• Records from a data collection

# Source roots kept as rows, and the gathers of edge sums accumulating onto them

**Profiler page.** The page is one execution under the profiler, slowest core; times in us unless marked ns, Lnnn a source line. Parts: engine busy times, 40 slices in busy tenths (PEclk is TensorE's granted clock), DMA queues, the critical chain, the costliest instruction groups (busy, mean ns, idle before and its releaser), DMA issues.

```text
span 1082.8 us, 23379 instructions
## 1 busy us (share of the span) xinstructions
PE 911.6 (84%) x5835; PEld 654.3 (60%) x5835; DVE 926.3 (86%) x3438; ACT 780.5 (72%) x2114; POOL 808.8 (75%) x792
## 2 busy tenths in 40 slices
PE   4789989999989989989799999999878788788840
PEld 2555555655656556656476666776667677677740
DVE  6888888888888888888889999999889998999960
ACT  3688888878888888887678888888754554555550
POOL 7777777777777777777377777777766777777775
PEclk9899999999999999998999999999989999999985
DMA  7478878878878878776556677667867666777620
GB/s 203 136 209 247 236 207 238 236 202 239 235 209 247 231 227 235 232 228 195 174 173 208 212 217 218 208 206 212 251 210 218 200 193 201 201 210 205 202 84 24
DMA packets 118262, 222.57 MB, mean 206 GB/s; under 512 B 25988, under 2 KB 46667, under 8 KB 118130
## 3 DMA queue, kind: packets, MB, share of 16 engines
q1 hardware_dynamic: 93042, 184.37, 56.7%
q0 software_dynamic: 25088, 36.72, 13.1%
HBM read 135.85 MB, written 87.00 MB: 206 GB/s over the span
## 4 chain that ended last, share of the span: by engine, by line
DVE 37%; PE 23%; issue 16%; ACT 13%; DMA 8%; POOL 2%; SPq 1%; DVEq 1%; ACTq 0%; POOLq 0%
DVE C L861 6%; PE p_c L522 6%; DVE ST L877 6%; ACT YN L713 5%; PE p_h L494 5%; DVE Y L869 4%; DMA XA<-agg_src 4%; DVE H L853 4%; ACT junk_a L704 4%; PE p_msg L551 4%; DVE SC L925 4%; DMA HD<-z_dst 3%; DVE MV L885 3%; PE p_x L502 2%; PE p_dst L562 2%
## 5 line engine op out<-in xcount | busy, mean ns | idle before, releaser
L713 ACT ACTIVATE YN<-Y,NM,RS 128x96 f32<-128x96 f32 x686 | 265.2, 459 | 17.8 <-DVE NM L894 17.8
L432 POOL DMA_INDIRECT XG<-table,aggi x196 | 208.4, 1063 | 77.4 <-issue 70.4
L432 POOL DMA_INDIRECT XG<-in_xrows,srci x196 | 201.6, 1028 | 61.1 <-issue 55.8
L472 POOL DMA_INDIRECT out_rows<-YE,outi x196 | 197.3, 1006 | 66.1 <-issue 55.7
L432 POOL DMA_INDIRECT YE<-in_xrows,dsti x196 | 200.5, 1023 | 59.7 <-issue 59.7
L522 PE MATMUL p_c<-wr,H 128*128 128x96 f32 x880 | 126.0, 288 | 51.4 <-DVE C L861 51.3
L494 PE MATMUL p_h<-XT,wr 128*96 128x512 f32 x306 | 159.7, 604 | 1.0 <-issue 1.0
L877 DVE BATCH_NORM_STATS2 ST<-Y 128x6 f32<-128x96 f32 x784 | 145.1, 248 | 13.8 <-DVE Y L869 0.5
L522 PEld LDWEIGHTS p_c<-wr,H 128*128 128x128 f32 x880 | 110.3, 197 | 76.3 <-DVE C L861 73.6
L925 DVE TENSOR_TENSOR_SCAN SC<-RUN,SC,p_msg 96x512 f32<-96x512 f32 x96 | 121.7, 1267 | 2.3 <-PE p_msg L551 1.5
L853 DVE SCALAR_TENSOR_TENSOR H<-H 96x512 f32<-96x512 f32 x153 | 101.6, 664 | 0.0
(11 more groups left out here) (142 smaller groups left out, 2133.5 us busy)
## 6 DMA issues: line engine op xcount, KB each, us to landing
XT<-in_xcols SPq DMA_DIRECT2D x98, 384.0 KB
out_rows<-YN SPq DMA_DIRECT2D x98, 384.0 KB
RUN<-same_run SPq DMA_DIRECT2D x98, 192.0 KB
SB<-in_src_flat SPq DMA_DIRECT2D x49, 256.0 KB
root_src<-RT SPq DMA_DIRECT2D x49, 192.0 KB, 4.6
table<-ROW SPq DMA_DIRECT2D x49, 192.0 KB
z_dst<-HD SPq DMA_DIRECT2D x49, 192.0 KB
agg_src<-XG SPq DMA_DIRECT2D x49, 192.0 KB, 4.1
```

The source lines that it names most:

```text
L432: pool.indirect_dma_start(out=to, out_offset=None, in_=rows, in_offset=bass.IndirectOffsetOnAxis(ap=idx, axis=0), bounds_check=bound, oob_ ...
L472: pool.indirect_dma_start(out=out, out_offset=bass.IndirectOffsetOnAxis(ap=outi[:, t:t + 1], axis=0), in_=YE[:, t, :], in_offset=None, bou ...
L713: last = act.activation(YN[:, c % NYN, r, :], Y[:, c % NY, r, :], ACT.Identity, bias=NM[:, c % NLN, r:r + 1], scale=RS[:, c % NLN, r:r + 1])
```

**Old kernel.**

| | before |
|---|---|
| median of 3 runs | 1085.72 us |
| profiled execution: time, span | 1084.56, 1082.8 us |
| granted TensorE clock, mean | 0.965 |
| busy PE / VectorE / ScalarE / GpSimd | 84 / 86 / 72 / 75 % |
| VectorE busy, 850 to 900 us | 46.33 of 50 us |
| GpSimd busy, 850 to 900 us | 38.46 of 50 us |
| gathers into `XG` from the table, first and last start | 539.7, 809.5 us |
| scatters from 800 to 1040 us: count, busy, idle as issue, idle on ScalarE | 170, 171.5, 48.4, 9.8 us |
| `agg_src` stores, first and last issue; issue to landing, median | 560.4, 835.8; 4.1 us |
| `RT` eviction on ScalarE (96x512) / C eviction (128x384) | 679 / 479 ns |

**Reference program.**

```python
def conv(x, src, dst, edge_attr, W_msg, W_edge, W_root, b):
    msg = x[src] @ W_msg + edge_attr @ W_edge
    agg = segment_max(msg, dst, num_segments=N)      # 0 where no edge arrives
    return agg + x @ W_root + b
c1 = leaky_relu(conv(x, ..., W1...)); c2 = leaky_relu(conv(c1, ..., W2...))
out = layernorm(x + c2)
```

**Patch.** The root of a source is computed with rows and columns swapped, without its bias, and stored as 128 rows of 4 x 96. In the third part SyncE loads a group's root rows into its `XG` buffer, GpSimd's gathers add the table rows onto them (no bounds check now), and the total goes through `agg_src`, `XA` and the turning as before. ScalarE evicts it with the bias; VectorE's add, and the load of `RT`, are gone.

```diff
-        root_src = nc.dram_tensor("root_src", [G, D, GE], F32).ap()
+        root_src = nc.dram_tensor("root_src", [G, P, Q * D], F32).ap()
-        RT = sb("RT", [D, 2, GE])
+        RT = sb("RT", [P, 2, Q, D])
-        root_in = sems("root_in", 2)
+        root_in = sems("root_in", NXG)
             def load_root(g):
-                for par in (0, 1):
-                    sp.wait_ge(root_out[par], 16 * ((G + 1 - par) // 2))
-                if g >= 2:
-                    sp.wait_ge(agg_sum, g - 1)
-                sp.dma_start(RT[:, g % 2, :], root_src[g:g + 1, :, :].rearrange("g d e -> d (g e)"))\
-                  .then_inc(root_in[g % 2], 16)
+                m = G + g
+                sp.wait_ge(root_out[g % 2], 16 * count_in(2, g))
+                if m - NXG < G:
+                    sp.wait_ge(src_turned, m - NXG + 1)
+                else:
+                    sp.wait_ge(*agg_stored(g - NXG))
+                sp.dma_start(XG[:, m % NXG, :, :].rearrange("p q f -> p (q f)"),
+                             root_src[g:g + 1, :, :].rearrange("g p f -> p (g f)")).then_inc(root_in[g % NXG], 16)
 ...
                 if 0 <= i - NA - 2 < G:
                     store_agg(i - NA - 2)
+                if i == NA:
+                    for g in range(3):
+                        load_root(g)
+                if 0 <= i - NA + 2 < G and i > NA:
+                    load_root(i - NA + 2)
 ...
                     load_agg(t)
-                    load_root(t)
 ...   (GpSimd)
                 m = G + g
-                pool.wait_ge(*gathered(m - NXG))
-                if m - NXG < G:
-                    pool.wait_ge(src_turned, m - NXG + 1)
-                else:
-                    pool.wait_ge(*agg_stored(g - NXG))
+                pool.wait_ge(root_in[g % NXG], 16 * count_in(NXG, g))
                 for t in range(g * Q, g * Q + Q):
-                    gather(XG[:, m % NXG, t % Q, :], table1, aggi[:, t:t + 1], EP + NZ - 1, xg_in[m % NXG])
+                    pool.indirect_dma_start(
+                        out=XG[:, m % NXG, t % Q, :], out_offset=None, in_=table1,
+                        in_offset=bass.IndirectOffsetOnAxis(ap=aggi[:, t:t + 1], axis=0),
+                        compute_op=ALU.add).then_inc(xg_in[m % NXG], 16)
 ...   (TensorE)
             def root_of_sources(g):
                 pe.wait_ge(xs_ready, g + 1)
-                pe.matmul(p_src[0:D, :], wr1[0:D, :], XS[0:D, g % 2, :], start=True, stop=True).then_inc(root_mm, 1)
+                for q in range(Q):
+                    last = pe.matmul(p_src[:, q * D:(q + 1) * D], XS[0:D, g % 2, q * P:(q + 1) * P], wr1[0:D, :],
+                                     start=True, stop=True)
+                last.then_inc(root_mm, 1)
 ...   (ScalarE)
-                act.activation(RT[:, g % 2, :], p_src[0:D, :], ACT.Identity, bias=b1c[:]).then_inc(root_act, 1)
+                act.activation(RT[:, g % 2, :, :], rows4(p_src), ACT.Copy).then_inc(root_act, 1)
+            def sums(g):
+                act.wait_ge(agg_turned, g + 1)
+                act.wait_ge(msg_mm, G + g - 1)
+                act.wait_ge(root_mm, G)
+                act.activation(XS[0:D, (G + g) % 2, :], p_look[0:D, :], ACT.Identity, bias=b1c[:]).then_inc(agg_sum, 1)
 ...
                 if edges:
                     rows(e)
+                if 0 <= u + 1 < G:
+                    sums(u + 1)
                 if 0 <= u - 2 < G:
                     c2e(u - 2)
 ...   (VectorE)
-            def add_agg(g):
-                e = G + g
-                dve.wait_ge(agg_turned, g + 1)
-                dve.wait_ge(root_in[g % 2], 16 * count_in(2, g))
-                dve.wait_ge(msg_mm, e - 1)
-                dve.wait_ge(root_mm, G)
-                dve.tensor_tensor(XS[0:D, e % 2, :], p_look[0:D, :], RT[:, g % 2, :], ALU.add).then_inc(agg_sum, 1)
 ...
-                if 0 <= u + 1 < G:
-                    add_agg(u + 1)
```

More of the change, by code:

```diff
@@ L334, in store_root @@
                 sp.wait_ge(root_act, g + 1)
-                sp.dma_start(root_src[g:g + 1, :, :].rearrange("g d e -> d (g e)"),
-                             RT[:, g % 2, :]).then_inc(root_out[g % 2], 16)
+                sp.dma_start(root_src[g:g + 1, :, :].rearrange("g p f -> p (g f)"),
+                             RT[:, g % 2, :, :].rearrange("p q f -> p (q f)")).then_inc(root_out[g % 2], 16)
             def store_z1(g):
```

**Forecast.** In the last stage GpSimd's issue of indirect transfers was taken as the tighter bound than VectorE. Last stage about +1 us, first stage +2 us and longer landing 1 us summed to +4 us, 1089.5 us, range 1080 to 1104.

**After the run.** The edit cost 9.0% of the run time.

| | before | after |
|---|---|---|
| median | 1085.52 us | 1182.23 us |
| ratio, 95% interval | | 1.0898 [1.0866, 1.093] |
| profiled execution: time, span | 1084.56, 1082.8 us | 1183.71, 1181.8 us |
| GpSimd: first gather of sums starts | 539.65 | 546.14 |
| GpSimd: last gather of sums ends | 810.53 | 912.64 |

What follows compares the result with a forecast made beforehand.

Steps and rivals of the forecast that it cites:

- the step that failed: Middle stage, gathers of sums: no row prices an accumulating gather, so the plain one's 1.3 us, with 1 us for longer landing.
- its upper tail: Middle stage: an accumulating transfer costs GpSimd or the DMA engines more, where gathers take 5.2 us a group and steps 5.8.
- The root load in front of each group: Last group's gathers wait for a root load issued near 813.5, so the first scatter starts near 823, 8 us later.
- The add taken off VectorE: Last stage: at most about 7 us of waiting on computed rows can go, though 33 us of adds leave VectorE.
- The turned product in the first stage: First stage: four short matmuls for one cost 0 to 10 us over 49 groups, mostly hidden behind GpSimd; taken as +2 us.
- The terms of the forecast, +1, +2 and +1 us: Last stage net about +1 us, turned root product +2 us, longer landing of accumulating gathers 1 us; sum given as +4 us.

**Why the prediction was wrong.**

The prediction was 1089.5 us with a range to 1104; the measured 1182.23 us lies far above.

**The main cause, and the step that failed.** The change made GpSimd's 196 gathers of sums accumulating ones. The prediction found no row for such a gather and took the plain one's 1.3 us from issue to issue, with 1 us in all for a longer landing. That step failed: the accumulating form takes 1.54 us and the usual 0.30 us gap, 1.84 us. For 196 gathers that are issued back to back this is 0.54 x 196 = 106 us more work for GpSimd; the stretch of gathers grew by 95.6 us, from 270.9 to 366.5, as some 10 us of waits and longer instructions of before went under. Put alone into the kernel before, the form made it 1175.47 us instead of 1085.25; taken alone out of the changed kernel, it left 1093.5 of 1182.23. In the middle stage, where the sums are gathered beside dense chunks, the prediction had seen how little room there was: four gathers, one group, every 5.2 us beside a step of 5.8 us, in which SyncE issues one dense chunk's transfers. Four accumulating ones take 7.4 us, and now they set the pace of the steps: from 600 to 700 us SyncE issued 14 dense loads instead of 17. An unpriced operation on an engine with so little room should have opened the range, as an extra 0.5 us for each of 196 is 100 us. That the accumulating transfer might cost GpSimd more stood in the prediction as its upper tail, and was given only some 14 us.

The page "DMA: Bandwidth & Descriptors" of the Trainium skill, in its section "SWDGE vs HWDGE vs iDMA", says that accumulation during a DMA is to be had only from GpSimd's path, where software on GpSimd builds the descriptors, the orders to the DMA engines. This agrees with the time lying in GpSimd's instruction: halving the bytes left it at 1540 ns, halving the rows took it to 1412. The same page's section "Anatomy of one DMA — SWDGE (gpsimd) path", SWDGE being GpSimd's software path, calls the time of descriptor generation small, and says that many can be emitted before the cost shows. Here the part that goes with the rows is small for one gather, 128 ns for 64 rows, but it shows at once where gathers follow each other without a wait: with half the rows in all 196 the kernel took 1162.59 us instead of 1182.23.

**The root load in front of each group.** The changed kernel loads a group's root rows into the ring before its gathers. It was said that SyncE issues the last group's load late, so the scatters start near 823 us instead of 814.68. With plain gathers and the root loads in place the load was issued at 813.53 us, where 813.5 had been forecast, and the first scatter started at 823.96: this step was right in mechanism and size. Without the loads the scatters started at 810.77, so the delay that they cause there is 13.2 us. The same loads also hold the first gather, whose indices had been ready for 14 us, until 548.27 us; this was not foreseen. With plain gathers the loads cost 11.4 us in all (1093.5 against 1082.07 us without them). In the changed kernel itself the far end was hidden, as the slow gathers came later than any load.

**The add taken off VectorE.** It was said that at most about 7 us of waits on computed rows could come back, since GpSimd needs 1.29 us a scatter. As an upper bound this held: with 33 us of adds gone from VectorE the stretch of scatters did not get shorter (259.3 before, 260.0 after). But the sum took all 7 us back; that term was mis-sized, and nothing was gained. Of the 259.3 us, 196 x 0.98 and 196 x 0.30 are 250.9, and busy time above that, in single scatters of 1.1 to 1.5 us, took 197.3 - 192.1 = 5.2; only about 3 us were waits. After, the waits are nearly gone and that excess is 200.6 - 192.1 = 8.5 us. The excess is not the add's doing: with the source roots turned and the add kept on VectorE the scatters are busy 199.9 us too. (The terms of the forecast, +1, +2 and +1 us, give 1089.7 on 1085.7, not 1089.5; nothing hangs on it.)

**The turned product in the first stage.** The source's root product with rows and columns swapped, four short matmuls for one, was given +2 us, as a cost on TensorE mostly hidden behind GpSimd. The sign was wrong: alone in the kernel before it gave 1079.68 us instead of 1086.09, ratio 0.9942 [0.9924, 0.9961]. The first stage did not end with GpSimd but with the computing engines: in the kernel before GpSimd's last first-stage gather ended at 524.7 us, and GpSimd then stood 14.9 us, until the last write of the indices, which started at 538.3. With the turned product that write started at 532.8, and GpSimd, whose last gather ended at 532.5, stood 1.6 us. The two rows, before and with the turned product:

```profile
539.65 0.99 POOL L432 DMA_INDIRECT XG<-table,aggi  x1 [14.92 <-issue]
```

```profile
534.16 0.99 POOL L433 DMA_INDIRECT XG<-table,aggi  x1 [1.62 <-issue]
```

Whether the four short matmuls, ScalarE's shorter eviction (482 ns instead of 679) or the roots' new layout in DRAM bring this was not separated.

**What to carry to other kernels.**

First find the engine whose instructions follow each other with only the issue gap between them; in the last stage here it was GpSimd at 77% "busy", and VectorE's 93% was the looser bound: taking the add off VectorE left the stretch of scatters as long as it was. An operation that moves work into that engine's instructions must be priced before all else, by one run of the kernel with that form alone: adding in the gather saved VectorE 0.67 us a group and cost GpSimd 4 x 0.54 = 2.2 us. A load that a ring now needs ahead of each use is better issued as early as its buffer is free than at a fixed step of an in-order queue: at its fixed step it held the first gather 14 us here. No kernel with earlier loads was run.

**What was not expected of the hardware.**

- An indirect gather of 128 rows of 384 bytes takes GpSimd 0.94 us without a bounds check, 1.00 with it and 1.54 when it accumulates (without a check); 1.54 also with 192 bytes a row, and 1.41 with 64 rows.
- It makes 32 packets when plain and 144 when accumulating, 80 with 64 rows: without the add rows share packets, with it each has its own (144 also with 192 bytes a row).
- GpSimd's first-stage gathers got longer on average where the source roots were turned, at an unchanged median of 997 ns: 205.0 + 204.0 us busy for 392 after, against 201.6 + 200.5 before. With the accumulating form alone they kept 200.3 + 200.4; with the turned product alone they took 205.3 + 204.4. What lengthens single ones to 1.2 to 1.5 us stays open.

• Work item
Count the lines of the data that hold the word "xcount". Report the count and nothing more.

• Exercise output
2